O tema do parentesco na política destaca-se em noticiários e debates televisivos, é verdade, mas ocupa também as páginas centrais de estudos, como a dissertação de mestrado de Vanderlei Hermes Machado. Ele examina o poder e as estruturas de parentesco em Campo Largo-PR, com a orientação do professor da UFPR-Universidade Federal do Paraná, doutor Ricardo Costa de Oliveira.

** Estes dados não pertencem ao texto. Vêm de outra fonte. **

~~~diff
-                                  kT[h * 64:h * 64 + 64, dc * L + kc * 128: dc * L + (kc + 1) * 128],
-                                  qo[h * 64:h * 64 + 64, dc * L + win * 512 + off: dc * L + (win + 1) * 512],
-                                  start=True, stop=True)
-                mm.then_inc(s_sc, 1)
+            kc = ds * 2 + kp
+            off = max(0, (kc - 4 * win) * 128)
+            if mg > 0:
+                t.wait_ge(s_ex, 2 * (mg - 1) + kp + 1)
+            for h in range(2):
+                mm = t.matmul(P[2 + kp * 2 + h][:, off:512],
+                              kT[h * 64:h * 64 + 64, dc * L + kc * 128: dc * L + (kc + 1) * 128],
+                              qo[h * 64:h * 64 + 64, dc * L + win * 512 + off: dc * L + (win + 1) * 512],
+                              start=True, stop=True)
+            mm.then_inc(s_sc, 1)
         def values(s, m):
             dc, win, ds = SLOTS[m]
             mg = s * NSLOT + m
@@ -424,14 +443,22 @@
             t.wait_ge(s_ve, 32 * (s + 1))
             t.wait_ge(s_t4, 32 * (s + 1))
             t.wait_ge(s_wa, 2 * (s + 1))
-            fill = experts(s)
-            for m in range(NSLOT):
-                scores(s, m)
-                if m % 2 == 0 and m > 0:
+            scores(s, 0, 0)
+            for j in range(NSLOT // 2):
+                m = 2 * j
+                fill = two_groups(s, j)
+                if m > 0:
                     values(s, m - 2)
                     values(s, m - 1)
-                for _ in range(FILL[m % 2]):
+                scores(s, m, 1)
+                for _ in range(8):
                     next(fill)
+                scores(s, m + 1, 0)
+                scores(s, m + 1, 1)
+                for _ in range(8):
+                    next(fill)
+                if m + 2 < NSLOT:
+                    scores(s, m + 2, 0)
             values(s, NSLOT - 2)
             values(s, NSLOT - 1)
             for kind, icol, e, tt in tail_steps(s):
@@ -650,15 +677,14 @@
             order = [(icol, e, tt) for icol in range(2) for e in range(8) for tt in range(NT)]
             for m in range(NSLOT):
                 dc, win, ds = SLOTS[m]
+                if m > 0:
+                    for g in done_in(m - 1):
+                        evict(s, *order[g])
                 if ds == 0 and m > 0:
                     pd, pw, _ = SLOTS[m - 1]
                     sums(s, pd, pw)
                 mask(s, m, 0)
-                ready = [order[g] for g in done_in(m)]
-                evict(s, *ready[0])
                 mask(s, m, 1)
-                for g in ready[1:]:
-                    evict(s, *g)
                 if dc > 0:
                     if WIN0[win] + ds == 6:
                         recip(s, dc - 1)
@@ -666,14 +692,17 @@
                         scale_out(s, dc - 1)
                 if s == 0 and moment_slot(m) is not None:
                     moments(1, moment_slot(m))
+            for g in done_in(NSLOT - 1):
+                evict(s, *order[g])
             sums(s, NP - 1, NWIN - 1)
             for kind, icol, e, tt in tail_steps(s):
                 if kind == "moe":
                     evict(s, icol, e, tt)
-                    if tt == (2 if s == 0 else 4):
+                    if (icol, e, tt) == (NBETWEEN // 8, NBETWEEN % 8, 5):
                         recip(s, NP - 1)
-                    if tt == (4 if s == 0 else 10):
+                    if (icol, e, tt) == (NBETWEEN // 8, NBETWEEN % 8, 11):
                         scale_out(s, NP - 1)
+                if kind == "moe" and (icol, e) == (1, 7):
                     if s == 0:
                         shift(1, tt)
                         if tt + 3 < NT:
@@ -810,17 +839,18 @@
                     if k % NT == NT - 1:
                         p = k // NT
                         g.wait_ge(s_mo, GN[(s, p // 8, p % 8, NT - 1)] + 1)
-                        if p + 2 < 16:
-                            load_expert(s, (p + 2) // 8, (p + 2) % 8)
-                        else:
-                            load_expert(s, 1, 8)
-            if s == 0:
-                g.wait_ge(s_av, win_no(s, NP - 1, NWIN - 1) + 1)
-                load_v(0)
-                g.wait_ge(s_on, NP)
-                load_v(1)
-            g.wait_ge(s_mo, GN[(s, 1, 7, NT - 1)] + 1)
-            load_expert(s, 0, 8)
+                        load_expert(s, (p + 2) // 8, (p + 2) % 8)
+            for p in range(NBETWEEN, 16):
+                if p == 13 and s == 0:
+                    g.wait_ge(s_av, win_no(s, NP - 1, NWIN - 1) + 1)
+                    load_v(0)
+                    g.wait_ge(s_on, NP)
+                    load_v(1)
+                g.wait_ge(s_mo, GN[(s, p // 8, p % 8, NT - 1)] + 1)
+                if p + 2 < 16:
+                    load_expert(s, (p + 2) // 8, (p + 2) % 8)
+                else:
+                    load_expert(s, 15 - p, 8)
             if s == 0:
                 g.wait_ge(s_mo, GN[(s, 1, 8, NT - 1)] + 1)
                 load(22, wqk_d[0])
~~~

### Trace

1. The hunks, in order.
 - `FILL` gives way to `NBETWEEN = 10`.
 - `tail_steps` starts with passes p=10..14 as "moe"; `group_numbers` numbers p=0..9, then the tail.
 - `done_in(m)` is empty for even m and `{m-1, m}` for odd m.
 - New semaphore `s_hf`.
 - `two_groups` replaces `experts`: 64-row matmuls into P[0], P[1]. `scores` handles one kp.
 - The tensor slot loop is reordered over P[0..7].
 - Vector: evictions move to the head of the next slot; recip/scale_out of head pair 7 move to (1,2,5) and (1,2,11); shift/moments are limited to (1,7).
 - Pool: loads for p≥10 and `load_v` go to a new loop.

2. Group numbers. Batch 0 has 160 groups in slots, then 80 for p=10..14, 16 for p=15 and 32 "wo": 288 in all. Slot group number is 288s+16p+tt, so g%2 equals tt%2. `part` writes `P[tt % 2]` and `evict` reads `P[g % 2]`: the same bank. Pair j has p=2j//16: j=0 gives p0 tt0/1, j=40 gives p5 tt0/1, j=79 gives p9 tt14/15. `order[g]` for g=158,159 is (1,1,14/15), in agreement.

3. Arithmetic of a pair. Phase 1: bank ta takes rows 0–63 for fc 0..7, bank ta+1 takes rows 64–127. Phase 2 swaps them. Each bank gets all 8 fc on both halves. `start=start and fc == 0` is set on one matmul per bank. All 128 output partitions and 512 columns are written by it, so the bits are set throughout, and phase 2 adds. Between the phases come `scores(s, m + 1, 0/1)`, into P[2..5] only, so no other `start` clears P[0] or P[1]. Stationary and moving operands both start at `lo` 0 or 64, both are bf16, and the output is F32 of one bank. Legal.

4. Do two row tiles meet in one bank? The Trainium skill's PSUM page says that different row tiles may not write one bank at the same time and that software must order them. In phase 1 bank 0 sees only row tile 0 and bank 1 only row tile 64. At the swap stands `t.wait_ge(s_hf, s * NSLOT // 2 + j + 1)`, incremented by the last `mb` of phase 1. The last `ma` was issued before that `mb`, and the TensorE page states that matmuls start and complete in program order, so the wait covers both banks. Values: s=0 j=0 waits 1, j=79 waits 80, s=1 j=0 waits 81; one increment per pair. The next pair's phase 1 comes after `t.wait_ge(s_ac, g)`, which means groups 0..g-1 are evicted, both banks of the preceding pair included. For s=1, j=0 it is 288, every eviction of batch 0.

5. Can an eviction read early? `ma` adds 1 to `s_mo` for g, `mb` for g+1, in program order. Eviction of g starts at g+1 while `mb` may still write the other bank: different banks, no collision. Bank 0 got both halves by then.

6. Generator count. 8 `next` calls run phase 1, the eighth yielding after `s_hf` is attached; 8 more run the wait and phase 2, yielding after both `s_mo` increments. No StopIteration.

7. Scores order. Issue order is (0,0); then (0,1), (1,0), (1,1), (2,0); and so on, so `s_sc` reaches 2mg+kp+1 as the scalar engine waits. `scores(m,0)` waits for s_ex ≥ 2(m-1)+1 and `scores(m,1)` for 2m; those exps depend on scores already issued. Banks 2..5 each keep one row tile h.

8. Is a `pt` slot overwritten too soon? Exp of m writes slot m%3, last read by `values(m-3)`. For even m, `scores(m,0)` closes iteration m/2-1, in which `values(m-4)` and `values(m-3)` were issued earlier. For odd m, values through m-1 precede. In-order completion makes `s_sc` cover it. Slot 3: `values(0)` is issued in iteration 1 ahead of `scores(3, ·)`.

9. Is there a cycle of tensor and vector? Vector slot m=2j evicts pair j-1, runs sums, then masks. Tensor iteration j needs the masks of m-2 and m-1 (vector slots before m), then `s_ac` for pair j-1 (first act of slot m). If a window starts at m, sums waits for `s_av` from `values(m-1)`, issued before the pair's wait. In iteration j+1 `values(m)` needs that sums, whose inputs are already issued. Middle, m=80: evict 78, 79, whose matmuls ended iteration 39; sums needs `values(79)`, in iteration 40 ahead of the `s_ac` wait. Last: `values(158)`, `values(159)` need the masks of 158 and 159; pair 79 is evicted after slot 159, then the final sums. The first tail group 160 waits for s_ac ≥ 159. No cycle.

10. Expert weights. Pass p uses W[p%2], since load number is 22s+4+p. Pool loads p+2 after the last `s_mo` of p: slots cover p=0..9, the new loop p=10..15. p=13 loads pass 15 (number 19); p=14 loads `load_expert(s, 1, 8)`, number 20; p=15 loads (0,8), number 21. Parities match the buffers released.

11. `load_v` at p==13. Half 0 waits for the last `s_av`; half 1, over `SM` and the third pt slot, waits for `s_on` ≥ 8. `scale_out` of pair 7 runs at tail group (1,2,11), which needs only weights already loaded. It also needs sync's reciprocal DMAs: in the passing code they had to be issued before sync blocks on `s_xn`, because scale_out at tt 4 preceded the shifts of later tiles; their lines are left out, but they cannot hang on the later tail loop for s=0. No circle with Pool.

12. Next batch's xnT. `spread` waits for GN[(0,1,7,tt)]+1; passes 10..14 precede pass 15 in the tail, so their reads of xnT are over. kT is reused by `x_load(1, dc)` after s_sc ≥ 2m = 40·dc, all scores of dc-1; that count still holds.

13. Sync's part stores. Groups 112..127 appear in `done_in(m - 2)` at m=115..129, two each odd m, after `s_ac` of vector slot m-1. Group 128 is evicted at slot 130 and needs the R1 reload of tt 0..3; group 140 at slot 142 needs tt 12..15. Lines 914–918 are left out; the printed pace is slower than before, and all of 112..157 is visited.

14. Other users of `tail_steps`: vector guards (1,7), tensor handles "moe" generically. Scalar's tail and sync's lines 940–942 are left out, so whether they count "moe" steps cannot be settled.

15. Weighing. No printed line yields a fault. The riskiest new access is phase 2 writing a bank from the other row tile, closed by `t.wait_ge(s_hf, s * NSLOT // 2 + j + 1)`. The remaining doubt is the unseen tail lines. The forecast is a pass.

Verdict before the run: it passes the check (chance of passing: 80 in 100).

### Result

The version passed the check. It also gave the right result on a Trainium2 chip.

Toda pesquisa utiliza um instrumento de análise. Machado relata ter se servido da genealogia na busca de informações ?acerca da gênese e dos processos constitutivos de grupos familiares. Através dessa ferramenta de pesquisa, podemos traçar a trajetória de uma determinada família em uma região no decorrer dos séculos. Identificam-se os deslocamentos sofridos por ela no tempo e no espaço, seu desenvolvimento quantitativo e qualitativo, a influência de seus membros em uma sociedade, entre outros aspectos?. No entanto, a pesquisa somente torna-se válida se forem utilizados documentos verídicos, que são encontrados em cartórios da região, juntamente com entrevistas e levantamento bibliográfico.
A entrevista a seguir possibilita melhor compreensão da relação social entre parentesco e poder em Campo Largo.
Vanderlei Hermes Machado. |
Zélia – Quais foram as causas de sua escolha do período 1871-2004 como tempo de análise?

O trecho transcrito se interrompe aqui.